Source data
[Start of section]
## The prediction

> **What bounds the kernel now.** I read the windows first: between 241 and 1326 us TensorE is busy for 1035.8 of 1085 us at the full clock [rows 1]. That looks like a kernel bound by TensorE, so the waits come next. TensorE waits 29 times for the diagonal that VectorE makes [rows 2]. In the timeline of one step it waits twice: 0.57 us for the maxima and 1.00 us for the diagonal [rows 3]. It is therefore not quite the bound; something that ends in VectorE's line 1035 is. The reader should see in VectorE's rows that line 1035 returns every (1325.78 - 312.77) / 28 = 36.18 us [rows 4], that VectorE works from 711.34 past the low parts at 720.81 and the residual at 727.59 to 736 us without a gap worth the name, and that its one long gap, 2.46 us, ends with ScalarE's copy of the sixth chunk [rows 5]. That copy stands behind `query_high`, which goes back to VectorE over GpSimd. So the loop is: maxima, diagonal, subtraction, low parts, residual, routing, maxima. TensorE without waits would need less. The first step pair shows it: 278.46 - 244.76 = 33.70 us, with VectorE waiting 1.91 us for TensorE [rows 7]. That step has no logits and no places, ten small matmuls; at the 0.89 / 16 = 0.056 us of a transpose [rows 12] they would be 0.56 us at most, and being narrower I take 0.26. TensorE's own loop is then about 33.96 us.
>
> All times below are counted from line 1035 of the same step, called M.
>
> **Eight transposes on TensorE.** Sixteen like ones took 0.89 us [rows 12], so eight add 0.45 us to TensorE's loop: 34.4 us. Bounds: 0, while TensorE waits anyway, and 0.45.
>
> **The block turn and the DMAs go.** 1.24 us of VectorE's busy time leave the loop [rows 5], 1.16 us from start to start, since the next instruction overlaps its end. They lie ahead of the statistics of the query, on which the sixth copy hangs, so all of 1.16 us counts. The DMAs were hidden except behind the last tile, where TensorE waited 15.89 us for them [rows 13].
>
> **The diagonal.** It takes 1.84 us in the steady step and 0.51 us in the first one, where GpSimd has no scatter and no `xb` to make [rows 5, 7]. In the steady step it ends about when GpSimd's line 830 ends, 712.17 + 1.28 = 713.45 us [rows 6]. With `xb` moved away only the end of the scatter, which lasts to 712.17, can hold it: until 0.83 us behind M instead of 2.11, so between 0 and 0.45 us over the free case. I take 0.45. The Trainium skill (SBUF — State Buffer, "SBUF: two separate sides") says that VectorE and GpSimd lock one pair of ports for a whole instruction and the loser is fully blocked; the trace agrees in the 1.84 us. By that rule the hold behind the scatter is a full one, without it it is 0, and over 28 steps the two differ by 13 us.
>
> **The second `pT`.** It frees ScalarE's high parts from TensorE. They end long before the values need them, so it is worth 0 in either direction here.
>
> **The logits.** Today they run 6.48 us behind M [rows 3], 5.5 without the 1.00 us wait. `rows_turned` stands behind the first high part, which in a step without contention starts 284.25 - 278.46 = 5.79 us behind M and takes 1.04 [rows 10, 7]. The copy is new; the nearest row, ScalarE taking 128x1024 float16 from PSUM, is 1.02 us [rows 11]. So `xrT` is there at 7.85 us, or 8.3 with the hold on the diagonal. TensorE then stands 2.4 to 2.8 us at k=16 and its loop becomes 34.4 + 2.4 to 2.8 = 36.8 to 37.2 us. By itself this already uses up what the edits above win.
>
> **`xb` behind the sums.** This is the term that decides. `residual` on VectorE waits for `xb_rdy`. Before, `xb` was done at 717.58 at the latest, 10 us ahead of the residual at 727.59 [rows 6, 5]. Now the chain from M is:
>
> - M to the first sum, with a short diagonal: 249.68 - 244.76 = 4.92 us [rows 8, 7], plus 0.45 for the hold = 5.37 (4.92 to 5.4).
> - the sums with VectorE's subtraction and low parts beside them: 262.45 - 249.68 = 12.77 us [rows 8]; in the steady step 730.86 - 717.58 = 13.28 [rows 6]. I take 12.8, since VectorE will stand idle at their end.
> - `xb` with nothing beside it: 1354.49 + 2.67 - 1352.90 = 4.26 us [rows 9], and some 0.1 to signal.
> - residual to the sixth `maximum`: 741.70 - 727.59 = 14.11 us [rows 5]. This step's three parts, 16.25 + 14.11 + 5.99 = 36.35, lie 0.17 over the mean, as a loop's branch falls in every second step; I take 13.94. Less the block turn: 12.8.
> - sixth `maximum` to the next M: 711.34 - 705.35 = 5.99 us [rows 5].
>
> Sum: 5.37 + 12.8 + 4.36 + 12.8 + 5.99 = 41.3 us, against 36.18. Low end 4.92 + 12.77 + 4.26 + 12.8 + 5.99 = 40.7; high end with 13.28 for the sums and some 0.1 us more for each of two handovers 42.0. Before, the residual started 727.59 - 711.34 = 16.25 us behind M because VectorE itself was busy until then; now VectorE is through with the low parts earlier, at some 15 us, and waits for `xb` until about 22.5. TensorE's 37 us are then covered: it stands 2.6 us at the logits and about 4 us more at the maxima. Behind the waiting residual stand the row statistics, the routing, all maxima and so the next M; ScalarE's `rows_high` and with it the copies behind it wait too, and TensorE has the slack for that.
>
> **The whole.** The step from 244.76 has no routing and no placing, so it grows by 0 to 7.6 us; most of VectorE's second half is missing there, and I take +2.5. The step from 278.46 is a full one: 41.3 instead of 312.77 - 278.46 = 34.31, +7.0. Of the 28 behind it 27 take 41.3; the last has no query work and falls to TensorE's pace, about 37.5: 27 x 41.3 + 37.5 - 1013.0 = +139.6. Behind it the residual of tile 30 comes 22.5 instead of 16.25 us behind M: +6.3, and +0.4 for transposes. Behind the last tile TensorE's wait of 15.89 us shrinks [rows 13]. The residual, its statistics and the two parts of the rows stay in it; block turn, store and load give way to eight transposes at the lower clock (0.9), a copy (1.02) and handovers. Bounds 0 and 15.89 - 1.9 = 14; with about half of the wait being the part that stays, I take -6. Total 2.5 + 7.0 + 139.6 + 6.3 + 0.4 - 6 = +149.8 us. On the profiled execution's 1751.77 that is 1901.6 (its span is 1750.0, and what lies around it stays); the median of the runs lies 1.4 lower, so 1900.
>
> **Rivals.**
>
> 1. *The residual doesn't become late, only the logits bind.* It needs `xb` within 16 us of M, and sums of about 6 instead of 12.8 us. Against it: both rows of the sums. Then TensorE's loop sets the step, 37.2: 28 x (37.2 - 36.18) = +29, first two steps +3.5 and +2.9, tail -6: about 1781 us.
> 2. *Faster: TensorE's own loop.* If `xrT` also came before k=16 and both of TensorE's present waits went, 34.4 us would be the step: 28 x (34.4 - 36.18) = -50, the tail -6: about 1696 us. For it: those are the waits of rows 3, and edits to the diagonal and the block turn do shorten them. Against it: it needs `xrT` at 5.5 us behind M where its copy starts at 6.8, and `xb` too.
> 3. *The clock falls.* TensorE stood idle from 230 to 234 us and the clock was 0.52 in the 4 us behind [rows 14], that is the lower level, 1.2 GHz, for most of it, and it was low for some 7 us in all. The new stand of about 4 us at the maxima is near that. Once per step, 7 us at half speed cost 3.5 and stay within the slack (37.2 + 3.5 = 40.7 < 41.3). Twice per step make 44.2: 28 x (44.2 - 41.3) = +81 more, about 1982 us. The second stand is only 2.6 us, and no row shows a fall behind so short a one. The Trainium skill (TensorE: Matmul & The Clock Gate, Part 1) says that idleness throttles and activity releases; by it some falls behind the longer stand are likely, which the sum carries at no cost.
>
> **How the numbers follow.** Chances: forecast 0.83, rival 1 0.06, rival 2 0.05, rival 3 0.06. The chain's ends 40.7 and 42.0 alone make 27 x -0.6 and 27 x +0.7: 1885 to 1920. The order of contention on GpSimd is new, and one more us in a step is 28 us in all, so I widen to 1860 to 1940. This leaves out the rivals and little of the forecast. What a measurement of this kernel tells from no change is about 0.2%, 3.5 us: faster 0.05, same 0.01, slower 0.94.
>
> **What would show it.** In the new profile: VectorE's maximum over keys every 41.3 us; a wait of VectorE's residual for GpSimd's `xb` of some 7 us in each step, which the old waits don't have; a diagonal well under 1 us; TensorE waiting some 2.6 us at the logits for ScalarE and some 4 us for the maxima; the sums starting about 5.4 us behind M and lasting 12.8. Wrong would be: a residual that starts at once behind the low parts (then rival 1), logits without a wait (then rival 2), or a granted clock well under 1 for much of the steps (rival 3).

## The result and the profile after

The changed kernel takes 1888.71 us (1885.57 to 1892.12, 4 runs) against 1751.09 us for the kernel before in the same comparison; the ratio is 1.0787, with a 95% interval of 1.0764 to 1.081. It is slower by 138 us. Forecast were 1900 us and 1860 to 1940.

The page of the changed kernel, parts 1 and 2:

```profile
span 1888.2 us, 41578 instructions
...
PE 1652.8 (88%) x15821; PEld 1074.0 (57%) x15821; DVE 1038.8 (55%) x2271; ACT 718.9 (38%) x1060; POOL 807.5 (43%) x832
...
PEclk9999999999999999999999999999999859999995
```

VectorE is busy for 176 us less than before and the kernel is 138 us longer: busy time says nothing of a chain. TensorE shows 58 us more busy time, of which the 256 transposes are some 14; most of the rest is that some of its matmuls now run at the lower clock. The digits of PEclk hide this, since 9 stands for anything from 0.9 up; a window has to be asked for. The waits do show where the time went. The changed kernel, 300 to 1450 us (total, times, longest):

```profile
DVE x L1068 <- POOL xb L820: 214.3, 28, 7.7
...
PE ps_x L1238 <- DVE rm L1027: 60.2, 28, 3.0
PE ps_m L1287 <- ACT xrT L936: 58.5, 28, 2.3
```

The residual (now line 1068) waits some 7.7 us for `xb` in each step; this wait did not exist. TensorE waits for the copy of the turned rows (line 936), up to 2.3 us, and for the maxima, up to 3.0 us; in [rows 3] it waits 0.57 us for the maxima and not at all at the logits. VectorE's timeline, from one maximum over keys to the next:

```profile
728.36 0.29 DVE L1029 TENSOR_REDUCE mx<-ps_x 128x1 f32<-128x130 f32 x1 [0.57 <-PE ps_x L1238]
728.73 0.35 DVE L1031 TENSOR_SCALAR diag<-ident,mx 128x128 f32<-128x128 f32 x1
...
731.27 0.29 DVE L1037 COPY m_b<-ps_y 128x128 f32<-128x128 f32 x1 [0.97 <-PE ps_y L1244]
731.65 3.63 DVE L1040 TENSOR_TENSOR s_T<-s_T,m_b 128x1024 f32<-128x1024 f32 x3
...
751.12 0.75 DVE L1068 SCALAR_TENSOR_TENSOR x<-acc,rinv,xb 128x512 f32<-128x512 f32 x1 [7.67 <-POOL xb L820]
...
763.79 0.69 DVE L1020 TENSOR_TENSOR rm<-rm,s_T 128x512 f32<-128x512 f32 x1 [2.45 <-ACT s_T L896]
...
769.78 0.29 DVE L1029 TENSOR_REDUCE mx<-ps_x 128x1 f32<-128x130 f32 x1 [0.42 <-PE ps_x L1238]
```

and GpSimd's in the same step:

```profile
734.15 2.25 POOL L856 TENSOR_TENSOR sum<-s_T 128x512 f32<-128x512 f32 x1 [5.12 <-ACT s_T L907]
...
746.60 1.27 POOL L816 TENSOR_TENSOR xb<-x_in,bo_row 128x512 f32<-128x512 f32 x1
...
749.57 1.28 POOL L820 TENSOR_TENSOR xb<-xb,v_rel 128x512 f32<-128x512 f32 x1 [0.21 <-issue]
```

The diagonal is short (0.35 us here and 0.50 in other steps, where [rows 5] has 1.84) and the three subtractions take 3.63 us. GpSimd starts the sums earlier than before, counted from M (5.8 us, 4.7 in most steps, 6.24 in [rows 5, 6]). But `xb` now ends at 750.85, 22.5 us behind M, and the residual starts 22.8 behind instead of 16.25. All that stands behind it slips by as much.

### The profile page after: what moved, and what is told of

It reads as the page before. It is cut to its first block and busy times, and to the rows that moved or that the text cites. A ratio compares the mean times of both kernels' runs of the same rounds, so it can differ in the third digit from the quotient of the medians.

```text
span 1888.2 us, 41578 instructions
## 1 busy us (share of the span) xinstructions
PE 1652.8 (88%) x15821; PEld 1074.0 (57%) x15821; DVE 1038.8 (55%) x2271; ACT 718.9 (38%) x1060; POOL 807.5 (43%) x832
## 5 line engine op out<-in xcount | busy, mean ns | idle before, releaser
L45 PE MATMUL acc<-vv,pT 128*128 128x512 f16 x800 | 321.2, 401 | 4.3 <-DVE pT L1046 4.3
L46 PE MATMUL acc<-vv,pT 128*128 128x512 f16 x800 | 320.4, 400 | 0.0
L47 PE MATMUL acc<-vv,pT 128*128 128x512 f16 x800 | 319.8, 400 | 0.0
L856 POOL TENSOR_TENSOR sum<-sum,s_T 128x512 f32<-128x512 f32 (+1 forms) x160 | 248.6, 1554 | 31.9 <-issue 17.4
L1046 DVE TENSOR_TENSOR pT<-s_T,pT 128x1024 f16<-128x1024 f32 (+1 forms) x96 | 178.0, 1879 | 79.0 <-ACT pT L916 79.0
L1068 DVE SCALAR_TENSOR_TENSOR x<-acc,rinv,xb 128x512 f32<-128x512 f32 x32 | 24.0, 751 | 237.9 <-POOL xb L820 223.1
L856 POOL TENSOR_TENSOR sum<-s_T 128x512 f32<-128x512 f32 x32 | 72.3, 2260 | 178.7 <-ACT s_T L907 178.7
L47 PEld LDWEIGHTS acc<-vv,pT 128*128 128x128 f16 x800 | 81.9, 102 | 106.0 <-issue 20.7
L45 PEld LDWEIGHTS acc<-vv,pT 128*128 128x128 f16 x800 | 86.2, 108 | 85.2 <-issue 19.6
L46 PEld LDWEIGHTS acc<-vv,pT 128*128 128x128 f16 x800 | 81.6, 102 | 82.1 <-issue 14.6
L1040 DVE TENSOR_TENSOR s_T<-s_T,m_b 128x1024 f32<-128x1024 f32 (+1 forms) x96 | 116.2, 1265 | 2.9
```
[End of section]
### Your assignment:
If a line in the data contains the string "forms", copy it.

### Response for this exercise:
L856 POOL TENSOR_TENSOR sum<-sum,s_T 128x512 f32<-128x512 f32 (+1 forms) x160 | 248.6, 1554 | 31.9 <-issue 17.4
L1046 DVE TENSOR_TENSOR pT<-s_T,pT 128x1024 f16<-128x1024 f32 (+1 forms) x96 | 178.0, 1879 | 79.0 <-ACT pT L916 79.0
L1040 DVE TENSOR_TENSOR s_T<-s_T,m_b 128x1024 f32<-128x1024 f32 (+1 forms) x96 | 116.2, 1265 | 2.9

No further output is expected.